Maniquerville

Documentaire
    Réalisé par Pierre Creton • Écrit par Cyril Neyrat, Pierre Creton, Marie Vermillard
    France • 2009 • 83 minutes • Digital vidéo • Noir & Blanc
  • N° ISAN :
    non renseigné
Résumé

"Je ne me suis jamais dit : “Je vais faire un film sur la vieillesse”, d’ailleurs je ne cherche jamais le sujet d’un film. Je me demande comment filmer, mais jamais quoi, ou qui. J’aime me laisser mener par une rencontre, celle d’un lieu, d’une personne… ou bien d’une situation. […] J’ignorais en envisageant ce film que le Centre [de gérontologie] allait déménager. La perte et la disparition n’étaient pas à l’origine du projet. […]
Le livre essentiel pour Maniquerville c’est évidemment À la recherche du temps perdu. J’étais à Trouville lorsque je relisais un passage de la fin d’À l’ombre des jeunes filles en fleur, au moment où le narrateur aperçoit sur la route trois arbres qui le remplissent de bonheur, des arbres qui lui sont familiers mais qu’il n’arrive pas à reconnaître. “Son esprit ayant trébuché entre quelque année lointaine et le moment présent”.
Nous décidons avec
Françoise Lebrun qu’elle lirait Proust en compagnie des résidents. Avec le déménagement du Centre loin de Maniquerville, on oblige des personnes à vivre, à finir de vivre sur un site qu’elles n’ont pas souhaité. De plus, ce nouveau paysage n’est en rien lié à leur histoire. Ce n’est ni la ville, ni la campagne, ni la mer, mais une zone péri-urbaine, dont le paysage se borne à des ronds-points et des parkings."
(Pierre Creton, Cultiver, habiter, filmer, conversations de Pierre Creton avec Cyril Neyrat, éditions Independencia, 2010)

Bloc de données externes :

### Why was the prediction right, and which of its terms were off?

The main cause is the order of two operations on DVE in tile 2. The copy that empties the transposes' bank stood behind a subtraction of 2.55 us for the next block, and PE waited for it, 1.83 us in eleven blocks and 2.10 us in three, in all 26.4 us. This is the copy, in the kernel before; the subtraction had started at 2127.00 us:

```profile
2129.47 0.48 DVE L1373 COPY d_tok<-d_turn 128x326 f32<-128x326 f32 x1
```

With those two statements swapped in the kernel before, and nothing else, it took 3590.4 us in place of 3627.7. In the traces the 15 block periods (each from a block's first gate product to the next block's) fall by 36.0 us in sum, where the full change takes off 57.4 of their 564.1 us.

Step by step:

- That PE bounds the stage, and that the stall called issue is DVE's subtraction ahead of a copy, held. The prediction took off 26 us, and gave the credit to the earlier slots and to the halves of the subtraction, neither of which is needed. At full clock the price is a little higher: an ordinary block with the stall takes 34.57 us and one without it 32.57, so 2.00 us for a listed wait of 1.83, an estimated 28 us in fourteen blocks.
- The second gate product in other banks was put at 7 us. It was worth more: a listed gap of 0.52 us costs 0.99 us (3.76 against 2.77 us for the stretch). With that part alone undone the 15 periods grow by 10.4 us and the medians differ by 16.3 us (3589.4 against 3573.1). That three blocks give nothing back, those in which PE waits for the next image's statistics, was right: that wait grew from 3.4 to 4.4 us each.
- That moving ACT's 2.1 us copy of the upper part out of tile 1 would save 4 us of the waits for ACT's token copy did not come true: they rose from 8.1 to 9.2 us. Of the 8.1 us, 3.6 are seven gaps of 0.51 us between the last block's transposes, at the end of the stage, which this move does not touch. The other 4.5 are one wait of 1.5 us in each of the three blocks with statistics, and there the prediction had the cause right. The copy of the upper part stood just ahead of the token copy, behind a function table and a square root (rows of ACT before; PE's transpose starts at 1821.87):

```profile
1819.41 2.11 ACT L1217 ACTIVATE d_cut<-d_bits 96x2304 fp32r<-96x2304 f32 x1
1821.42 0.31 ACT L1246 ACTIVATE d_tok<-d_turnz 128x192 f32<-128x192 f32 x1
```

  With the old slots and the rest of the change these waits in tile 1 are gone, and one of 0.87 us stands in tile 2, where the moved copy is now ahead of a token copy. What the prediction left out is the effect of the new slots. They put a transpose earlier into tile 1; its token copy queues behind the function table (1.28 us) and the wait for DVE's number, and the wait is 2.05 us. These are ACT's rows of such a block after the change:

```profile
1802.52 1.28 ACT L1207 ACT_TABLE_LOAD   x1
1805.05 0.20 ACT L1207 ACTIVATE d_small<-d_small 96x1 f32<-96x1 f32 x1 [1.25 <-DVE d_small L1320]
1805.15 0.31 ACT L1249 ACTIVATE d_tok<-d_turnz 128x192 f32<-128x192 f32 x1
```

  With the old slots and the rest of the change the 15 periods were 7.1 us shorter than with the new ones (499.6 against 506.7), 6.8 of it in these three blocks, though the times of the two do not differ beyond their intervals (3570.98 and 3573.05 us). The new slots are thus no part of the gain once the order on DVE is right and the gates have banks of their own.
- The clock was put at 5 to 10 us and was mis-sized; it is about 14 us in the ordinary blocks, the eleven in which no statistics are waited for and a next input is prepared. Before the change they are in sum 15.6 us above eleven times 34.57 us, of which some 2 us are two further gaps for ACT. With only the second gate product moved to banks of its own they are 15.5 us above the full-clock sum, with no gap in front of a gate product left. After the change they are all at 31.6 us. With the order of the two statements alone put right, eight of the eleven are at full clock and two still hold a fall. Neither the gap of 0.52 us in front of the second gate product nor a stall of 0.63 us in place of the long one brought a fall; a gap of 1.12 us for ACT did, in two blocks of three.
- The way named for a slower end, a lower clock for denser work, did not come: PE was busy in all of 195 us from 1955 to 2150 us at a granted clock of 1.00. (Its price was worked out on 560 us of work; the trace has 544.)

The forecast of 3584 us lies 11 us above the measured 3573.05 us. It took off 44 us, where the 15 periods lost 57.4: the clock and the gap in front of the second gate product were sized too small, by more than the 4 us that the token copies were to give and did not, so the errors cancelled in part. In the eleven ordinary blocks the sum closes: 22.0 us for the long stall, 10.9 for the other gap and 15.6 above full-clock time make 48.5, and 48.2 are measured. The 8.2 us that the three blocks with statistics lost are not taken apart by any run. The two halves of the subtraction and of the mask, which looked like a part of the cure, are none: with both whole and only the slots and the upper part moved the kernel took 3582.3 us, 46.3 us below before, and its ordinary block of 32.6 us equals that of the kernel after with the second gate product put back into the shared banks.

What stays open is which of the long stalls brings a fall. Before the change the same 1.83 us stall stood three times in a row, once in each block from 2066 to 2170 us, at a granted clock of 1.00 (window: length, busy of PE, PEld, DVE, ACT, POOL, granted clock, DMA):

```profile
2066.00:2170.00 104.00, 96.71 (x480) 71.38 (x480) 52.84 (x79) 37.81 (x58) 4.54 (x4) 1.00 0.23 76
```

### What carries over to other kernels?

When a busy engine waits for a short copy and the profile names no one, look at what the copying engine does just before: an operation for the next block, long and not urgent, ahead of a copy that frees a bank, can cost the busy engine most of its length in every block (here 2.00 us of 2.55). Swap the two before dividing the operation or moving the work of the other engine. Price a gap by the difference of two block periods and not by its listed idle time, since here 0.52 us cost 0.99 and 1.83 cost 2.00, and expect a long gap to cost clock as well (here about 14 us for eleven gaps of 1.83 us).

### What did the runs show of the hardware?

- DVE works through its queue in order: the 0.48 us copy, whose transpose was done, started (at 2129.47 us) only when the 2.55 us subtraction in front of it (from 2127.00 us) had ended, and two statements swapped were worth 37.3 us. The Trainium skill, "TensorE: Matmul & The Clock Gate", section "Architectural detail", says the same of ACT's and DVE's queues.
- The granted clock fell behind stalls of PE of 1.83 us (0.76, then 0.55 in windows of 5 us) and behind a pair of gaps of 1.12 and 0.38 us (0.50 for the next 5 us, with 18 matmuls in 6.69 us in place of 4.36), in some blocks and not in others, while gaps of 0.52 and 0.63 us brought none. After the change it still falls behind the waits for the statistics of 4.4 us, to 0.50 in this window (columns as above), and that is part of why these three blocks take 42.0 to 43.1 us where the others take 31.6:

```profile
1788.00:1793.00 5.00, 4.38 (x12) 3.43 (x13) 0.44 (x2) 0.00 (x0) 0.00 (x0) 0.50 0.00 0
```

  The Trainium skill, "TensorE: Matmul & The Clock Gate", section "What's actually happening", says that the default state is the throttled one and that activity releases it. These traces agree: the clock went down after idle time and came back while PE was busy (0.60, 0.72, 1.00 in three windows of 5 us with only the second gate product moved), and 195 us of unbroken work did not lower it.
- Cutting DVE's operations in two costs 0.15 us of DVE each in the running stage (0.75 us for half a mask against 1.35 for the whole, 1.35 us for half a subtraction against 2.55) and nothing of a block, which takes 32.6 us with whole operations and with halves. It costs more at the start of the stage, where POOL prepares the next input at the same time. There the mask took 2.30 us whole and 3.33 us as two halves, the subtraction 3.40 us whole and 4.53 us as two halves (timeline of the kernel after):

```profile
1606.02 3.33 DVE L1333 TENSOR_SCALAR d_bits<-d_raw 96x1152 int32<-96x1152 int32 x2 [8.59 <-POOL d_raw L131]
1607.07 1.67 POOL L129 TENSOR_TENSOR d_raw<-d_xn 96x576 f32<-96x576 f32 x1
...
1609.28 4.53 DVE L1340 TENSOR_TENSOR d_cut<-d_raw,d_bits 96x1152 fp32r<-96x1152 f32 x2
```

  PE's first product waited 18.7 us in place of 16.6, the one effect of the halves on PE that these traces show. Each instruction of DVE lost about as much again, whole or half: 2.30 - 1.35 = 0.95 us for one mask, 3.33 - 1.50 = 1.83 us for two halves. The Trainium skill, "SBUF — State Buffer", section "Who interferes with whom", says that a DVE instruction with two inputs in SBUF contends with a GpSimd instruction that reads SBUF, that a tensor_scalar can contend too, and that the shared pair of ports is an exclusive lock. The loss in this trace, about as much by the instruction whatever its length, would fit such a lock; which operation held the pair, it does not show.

"Le centre de gérontologie de Maniquerville, dans le Pays de Caux, accueille des personnes âgées atteintes de maladies neuro-génératives. La comédienne Françoise Lebrun vient régulièrement de Paris faire des lectures de Proust aux résidents du Centre. Un lien fort s’instaure entre la comédienne et Clara Lepicard, animatrice du Centre. Voilà posés le cadre, le protocole ou la trame narrative, comme on voudra. Mais on ne sera pas surpris que Pierre Creton vienne l’élargir à une dimension autre que celle que la sociologie retient d’ordinaire. Car son projet n’est autre qu’une adaptation très libre, mais scrupuleusement fidèle aussi (le texte y est lu, patiemment, abondamment, intensément), de La Recherche du temps perdu, comme si les personnages du livre se levaient des pages pour devenir devant nos yeux les auditeurs du récit de leur propre vie et les spectateurs de leur propre décrépitude. Mieux qu’un triste état des lieux donc, ce que Maniquerville complote, ce sont des métamorphoses. Transformer, par exemple, par la grâce d’un champ contrechamp, un visage de vieille dame âgée en une fine fleur blanche. Renvoyer l’outrage du temps qui passe des résidents à la grande bâtisse qu’ils ont occupé autrefois, demeure proustienne désormais vide et promise à la destruction. Évoquer, depuis l’immobilité d’un fauteuil roulant, les souvenirs de départ en mer. etc.
Rien ici n’est stable, et Françoise Lebrun et sa complice Clara Lepicard le soulignent au final, riant d’une lecture à deux voix d’un extrait de Blanchot, aux accents comiques, sur l’immense générosité de la fatigue."
(Jean-Pierre Rehm - FIDMarseille)

"Maniquerville gerontology center, in the Pays de Caux (Normandy), accommodates elderly persons who suffer from neurodegenerative diseases. French actress Françoise Lebrun regularly comes from Paris to read out Proust to center residents. A strong bond has grown between her and center coordinator Clara Lepicard. Enough for the context, protocol or narrative framework, as you may call it. Pierre Creton obviously chooses to broaden the subject to an other dimension, leaving behind the usual sociological approach. His project is a free but strictly accurate adaptation of Remembrance of Things Past (the text is read patiently, abundantly, intensely), as if the characters from the book were raising from its pages to become before our eyes the audience of their own life stories, the spectators to their own decrepitude. Rather than a sad inventory, Maniquerville brings about real metamorphosis. For instance, when turning an old lady’s face into a delicate white flower via a shot/ reverse shot. When drawing a parallel between the ravages of time on the residents and on the old building they used to live in, a Proustian house now empty and about to be pulled down. Or when somebody confined to a wheelchair calls up sailing memories, etc. Nothing is stable there, and Françoise Lebrun and her accomplice Clara Lepicard point it up at the end of the film, laughing during the two-voice reading of a comic extract by Blanchot, about the boundless generosity of fatigue."